Hacker News new | ask | show | jobs
by nine_k 494 days ago
To me, the ML situation looks roughly like this.

(1) Model weights are something like a bytecode blob. You can run it in a conformant interpreter, and be able to do inference.

(2) Things like llama.cpp are the "bytecode interpreter" part, something that can load the weights and run inference.

(3) The training setup is like a custom "compiler" which turns training data to the "bytecode" of the model weights.

(4) The actual training data is like the "source code" for the model, the input of the training "compiler".

Currently (2) is well-served by a number of open-source offerings. (1) is what is usually released when a new model is released. (1) + (2) give the ability to run inference independently.

AFAICT, Red Hat suggests that an "open-source ML model" must include (1), (2), and (3), so that the way the model has been trained is also open and reusable. I would say that it's great for scientific / applied progress, but I don't think it's "open source" proper. You get a binary blob and a compiler that can produce it and patch it, but you can't reproduce it the way the authors did.

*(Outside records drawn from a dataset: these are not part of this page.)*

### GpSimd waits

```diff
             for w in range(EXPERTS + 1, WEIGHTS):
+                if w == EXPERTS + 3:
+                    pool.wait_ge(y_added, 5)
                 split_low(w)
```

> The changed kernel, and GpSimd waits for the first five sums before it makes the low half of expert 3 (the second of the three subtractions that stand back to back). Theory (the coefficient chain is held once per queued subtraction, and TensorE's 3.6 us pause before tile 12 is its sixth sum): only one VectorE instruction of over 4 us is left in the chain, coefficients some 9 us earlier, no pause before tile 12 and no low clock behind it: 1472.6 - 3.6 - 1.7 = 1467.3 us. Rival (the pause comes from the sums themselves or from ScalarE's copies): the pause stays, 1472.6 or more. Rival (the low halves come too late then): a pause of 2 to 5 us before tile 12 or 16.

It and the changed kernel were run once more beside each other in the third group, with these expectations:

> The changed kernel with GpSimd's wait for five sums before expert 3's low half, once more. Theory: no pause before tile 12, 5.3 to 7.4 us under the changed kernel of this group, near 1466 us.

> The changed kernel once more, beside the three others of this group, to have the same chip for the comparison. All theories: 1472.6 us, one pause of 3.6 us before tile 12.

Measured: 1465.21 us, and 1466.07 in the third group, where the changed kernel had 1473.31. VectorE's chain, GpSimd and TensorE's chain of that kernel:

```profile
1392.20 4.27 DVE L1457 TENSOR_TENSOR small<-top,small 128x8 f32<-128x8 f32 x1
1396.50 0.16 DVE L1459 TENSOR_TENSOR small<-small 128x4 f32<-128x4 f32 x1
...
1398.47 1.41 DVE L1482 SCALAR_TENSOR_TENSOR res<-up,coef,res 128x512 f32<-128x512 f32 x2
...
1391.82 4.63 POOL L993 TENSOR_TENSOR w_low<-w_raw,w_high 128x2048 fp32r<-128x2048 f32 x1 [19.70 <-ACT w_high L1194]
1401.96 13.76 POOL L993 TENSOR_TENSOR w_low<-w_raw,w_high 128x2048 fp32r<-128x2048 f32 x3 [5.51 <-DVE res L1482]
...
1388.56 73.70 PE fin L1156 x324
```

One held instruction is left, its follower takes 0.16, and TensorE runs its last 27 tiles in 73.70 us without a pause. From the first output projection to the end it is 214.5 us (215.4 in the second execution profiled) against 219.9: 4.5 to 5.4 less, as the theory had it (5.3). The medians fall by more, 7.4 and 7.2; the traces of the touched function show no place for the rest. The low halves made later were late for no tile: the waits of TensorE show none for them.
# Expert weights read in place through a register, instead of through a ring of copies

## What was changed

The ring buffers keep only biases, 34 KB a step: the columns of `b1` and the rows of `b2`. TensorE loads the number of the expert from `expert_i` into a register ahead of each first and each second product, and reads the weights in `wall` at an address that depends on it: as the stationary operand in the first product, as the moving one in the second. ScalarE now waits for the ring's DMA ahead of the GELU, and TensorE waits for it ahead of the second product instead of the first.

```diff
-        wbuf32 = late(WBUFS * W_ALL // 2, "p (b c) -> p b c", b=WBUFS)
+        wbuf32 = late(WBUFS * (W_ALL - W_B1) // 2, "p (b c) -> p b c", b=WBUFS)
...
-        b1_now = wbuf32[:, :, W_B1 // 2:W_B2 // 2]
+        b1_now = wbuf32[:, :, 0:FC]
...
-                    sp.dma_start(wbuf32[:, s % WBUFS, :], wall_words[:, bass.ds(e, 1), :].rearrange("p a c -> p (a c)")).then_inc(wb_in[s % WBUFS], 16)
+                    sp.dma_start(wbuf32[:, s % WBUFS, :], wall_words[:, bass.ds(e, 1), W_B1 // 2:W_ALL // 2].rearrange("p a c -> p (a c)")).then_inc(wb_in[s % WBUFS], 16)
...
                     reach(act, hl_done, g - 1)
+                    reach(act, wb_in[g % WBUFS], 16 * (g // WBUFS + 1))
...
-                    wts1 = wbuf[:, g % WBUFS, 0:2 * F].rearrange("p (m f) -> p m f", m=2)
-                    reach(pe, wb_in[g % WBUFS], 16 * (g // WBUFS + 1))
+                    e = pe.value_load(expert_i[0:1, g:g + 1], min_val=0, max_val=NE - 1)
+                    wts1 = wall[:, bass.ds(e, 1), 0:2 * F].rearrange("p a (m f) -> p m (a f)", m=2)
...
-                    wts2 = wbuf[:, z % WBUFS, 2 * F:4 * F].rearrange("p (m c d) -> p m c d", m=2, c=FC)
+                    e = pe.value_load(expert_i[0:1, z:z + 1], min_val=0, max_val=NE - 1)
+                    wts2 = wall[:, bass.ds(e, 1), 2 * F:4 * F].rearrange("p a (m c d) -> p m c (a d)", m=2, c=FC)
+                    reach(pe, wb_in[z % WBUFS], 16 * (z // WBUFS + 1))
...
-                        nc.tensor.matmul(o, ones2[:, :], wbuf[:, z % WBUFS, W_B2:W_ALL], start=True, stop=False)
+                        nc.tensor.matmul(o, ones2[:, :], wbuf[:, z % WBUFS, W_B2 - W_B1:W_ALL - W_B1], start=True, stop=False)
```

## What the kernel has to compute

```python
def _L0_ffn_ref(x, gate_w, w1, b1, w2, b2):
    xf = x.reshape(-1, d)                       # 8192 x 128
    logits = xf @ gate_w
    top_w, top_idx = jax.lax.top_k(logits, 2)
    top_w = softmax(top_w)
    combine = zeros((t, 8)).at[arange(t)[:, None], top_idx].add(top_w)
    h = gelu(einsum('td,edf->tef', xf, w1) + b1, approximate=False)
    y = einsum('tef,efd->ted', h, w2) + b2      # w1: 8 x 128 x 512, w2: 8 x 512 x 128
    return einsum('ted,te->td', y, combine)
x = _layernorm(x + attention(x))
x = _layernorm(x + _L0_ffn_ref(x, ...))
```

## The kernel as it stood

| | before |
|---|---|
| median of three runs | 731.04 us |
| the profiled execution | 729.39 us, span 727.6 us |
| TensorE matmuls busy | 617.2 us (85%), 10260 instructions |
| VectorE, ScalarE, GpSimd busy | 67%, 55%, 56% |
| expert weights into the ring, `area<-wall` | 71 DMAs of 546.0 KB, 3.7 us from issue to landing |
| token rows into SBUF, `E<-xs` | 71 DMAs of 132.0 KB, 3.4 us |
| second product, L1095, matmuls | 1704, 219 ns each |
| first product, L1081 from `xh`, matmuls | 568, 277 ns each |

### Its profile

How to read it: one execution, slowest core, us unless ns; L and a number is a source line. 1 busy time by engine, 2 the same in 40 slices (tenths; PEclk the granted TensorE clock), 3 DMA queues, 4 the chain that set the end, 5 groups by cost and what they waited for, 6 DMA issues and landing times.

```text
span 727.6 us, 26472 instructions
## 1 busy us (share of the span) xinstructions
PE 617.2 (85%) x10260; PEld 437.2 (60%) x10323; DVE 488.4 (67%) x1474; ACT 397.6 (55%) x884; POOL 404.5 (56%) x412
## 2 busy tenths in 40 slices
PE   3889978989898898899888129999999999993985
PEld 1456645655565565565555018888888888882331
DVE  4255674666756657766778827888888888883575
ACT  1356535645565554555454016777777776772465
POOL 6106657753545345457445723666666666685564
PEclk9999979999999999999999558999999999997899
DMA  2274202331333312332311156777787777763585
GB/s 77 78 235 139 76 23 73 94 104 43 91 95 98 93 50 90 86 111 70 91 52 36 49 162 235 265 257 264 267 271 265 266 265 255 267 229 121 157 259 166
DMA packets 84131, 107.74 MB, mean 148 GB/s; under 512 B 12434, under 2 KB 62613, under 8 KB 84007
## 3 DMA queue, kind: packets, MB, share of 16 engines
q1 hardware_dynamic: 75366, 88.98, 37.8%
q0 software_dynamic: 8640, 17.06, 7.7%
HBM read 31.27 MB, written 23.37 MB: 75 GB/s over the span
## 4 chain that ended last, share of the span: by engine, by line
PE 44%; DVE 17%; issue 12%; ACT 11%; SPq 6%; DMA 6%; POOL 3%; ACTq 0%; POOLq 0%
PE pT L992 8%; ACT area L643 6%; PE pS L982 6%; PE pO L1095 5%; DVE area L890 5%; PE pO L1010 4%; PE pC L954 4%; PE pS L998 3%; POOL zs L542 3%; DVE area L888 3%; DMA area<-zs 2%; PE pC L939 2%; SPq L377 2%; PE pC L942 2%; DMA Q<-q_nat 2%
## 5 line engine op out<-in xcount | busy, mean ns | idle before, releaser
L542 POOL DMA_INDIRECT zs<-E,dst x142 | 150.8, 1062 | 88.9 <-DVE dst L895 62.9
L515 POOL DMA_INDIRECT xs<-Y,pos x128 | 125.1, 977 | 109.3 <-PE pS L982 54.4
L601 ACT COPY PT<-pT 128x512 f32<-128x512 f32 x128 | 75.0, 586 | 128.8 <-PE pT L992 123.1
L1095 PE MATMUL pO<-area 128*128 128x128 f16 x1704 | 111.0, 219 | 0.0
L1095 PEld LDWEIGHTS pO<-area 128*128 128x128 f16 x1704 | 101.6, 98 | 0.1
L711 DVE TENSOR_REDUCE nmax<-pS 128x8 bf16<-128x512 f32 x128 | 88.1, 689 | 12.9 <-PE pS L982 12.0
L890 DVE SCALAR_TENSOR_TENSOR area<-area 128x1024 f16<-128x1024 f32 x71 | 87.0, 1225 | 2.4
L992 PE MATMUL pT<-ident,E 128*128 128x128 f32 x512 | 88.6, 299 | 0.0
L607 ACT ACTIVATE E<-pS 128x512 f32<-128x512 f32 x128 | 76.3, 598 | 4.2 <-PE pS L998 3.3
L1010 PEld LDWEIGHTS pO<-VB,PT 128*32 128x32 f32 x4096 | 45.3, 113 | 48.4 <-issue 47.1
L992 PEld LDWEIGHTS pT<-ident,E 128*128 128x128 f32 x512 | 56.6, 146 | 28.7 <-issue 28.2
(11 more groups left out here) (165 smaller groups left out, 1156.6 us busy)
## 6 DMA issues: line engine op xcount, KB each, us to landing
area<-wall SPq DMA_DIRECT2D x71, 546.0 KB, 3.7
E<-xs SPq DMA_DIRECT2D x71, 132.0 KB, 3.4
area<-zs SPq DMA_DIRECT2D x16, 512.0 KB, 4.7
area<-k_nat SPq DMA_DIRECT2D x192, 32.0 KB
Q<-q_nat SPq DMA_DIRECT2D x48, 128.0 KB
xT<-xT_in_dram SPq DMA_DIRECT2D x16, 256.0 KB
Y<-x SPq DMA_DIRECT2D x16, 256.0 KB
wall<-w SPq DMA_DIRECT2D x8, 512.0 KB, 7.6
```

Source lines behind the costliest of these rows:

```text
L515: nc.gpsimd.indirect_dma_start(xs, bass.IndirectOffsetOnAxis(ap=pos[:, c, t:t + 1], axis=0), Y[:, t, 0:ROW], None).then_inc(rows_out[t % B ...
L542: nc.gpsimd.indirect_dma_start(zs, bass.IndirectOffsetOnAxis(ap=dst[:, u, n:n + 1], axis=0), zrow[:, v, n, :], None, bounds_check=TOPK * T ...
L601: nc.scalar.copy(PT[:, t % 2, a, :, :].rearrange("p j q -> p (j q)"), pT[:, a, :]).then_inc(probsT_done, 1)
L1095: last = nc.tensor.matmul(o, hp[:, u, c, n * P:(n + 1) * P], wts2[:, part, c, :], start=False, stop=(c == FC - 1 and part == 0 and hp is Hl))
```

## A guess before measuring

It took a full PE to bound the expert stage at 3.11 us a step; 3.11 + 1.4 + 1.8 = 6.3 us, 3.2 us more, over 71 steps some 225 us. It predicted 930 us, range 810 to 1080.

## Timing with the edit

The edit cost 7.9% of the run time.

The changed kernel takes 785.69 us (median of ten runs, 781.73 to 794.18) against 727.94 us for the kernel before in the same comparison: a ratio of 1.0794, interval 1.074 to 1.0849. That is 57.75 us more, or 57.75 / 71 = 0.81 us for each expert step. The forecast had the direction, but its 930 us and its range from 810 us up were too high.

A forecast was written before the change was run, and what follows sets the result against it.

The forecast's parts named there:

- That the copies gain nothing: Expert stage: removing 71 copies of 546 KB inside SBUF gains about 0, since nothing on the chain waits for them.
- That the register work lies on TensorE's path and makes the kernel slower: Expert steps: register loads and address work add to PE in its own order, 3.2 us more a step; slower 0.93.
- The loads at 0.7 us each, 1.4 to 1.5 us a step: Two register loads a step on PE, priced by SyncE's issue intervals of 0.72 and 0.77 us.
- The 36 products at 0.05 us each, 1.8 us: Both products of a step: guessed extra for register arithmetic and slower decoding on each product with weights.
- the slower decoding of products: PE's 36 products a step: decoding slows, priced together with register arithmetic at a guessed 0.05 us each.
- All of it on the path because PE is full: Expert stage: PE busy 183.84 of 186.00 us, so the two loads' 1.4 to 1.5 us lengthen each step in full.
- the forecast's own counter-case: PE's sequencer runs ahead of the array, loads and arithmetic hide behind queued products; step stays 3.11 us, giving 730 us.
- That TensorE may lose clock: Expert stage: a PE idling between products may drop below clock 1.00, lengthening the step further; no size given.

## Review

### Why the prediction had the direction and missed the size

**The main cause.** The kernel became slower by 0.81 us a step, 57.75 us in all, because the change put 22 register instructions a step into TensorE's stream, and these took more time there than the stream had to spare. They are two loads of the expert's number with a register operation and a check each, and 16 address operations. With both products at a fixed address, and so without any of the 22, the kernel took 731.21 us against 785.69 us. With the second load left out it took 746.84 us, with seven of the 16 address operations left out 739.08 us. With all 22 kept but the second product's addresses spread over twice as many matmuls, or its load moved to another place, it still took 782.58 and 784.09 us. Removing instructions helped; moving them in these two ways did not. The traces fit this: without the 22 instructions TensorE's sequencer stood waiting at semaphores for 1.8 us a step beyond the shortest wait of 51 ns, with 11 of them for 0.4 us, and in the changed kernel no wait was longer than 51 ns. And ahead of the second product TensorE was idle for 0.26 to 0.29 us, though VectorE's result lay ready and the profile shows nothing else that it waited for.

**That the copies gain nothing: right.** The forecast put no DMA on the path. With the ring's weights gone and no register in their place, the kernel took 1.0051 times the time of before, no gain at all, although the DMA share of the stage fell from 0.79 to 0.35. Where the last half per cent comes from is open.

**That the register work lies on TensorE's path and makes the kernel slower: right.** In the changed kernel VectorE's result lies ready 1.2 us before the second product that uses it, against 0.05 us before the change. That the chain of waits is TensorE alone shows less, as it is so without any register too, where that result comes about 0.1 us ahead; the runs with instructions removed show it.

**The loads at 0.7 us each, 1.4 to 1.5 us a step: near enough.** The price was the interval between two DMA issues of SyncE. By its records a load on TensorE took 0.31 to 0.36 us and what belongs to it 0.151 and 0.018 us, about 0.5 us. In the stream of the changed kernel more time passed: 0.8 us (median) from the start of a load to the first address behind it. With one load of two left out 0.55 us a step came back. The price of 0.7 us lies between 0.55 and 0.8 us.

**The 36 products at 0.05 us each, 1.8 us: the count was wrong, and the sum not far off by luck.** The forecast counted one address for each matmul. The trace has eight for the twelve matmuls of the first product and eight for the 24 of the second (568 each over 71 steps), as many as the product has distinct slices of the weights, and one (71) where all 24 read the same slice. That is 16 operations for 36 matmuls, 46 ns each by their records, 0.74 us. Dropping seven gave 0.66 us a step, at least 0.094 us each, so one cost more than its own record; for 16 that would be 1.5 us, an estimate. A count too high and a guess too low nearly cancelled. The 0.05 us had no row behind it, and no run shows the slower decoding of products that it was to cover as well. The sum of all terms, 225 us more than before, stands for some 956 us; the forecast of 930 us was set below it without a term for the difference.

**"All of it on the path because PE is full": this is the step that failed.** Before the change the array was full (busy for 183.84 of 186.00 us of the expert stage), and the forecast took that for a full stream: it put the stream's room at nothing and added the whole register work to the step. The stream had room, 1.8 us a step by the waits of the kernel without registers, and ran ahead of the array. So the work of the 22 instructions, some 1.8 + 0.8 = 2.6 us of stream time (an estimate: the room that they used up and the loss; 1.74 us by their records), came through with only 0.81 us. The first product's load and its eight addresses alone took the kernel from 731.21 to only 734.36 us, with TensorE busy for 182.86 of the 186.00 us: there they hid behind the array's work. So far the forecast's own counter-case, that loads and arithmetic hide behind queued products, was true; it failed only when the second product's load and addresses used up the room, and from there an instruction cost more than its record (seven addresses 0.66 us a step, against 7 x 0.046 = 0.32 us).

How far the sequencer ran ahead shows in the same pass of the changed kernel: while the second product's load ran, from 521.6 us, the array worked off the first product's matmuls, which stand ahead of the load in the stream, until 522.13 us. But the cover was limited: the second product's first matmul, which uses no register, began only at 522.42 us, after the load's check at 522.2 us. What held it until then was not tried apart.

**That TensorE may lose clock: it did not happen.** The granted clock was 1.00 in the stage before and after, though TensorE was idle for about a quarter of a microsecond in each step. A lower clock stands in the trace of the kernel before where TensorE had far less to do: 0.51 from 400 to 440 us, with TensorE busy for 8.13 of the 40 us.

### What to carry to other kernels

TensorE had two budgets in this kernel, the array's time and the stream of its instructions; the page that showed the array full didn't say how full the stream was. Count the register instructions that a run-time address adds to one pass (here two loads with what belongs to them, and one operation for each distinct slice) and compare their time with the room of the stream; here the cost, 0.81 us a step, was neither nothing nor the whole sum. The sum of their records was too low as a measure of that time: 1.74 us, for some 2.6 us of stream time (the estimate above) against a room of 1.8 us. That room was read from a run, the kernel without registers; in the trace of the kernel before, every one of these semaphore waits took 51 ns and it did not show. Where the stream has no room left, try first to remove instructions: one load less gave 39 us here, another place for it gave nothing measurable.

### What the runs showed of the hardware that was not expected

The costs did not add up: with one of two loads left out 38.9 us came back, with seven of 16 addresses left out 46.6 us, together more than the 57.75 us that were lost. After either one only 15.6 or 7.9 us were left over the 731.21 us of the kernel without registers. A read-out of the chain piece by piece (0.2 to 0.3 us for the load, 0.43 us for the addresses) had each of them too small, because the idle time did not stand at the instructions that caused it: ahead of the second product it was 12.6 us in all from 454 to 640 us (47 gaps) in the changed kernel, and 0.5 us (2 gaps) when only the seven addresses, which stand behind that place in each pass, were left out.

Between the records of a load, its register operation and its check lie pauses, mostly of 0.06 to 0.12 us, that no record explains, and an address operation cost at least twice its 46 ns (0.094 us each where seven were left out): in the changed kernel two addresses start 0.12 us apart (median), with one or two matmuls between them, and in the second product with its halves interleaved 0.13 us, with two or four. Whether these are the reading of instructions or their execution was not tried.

Releasing the training set, the (4), to my mind, would be crucial for the model to be actually "open source" in the way an open-source C program is.

I understand that the training set is massive, may contain a lot of data that can't be easily released publicly but that were licensed for the training purposes, and that training from scratch may cost millions, so releasing the (4) is very often infeasible.

I still think than (1) + (2) + (3) should not be called "open-source", because the source is not open. We need a different term, like "open structure" or something. It's definitely more open than something that's only available via an API, or as just weights, but not completely open.

3 comments

It is really just “open use” with detailed defined by the license type (MIT, etc)
It's more than just use (inference), it does open some otherwise secret sauce of the training. It looks like there's no existing word / notion to exactly pinpoint this level of openness.
> Model weights are something like a bytecode blob

Can you update a bytecode blob as easily as finetuning and prompting models? It only takes a few input-output pairs and a few dollars worth of compute. They are more like an operating system and fine-tuning/prompting is like scripting on top. Similarly with Linux, you can download a LLM and run it locally.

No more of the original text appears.